Two things struck me when I viewed the finished piece on stage, which now included the two films.

In the second of the films where the movement was manipulated in a more extreme yet subtle way so that it was impossible to tell which was organic and which not, the on screen dancers seemed to have acquired an independent presence which made them more than mere replicas of the stage dancers. Mechanical reproduction (the hallmark of technology) was the least noteworthy thing about them. Mechanical manipulation, on the other hand, in the context of live theatre seemed to make them more like Ridley Scott's Bladerunner replicants investing them with an intriguing autonomy of embodiment that was certainly artificial but artistically credible for that very, reason (1).

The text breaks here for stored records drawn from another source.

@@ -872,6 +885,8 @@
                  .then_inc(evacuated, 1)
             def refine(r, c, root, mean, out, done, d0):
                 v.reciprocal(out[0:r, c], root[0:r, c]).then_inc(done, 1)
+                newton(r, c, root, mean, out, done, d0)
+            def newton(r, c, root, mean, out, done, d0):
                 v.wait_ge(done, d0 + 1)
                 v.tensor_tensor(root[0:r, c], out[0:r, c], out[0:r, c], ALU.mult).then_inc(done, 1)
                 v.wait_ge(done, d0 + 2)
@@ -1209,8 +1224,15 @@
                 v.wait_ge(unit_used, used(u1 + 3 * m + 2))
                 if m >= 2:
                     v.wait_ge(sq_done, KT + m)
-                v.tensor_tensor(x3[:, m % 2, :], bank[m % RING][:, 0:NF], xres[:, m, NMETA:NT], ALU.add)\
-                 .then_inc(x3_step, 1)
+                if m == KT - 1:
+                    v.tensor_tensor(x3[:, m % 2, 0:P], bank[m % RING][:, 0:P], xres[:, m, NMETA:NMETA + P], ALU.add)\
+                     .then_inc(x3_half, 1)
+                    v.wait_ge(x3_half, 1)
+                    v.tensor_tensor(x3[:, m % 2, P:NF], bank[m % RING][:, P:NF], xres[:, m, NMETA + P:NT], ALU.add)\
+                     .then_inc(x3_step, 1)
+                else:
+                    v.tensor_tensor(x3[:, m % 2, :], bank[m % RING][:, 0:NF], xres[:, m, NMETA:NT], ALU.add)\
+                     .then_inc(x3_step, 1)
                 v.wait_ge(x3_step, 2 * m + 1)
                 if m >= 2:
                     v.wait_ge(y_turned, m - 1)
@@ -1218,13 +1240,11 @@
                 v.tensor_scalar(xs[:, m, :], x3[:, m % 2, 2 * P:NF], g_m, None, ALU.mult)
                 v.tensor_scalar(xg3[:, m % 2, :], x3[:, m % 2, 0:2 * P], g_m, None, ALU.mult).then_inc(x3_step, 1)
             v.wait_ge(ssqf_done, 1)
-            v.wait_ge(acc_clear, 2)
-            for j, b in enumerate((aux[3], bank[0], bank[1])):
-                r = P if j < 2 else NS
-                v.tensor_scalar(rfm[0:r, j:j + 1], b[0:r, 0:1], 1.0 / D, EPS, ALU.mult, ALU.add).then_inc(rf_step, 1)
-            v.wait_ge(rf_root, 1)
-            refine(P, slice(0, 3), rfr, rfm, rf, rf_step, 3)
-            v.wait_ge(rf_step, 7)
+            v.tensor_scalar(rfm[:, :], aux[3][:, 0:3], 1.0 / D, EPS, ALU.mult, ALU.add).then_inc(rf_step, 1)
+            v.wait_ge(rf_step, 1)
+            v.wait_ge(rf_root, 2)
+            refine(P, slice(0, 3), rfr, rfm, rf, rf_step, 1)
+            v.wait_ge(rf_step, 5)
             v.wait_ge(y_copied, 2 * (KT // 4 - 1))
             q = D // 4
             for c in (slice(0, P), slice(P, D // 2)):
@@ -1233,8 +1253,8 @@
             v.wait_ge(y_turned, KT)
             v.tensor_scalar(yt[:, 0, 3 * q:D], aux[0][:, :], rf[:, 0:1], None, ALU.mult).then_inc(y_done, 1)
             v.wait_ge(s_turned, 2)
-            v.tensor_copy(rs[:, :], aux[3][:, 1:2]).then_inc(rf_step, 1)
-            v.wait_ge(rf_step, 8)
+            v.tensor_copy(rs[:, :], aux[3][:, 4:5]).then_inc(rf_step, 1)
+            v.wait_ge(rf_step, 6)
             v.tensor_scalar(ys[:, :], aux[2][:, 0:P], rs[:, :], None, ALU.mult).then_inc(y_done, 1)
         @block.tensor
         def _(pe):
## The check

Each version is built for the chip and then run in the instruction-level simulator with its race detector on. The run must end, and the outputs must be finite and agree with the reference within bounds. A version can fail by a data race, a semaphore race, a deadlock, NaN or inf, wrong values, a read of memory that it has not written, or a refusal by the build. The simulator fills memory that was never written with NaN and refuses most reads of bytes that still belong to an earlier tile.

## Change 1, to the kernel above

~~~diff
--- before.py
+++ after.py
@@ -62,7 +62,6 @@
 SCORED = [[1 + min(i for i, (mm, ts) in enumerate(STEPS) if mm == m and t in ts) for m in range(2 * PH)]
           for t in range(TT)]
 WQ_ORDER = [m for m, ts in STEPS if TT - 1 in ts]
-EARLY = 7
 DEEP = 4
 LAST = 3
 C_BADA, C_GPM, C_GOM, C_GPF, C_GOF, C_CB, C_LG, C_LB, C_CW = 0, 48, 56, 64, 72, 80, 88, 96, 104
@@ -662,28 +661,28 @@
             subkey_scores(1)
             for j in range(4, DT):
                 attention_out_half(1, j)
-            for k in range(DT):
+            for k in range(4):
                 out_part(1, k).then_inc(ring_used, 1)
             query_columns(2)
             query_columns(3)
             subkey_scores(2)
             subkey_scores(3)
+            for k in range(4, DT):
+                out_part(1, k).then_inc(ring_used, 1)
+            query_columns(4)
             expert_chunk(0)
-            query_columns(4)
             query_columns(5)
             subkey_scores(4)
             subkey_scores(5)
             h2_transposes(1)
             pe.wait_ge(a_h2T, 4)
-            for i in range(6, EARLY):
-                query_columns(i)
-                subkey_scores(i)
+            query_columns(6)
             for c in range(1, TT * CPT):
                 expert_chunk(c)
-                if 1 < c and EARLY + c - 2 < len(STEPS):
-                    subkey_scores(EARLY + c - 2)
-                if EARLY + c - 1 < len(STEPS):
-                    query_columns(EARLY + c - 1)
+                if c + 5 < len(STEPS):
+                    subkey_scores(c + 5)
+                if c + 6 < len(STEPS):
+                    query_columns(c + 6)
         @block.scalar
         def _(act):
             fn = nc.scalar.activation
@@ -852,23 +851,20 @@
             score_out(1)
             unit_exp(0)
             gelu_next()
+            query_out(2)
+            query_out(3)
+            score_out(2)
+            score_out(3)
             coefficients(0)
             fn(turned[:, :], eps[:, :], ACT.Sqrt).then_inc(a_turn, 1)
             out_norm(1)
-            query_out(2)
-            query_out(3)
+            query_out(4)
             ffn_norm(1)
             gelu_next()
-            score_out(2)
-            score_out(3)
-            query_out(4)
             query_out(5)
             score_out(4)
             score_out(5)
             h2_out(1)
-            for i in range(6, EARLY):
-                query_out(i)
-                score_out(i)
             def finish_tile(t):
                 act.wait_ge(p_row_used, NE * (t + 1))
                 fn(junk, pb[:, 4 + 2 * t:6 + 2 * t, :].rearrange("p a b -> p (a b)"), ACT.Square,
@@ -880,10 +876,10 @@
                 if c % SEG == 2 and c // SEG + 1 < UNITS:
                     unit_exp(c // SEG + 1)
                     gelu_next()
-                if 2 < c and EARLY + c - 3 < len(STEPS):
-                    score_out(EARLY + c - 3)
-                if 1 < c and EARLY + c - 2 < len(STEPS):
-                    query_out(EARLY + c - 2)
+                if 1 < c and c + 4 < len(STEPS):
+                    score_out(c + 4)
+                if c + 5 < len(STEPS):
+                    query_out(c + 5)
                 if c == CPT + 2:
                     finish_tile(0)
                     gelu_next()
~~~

Artifice, after all, has been the hallmark of theatre ever since it took leave of ritual.

The second thing that interested me was that the connection between the onscreen beings and my dancers did not lie in the obvious fact they were both performing the same material and were members of the same dance company or that one was real and the other synthesised. The truth was that they were both synthesised. On a mundane level they were both defined by the limits of their machinery whether it be that of flesh and blood, technique or technology endowed skills or the machinery of stagecraft.

They, also had something far deeper in common. They were both hybrids. The onscreen dancer was a hybrid of embodiment, a mixture of received and invented movement - a manufactured creature whose conditions of existence is often tested against the orthodoxy, of a 'authentic' human who is deemed more potent or 'real'. My dancers were not very different.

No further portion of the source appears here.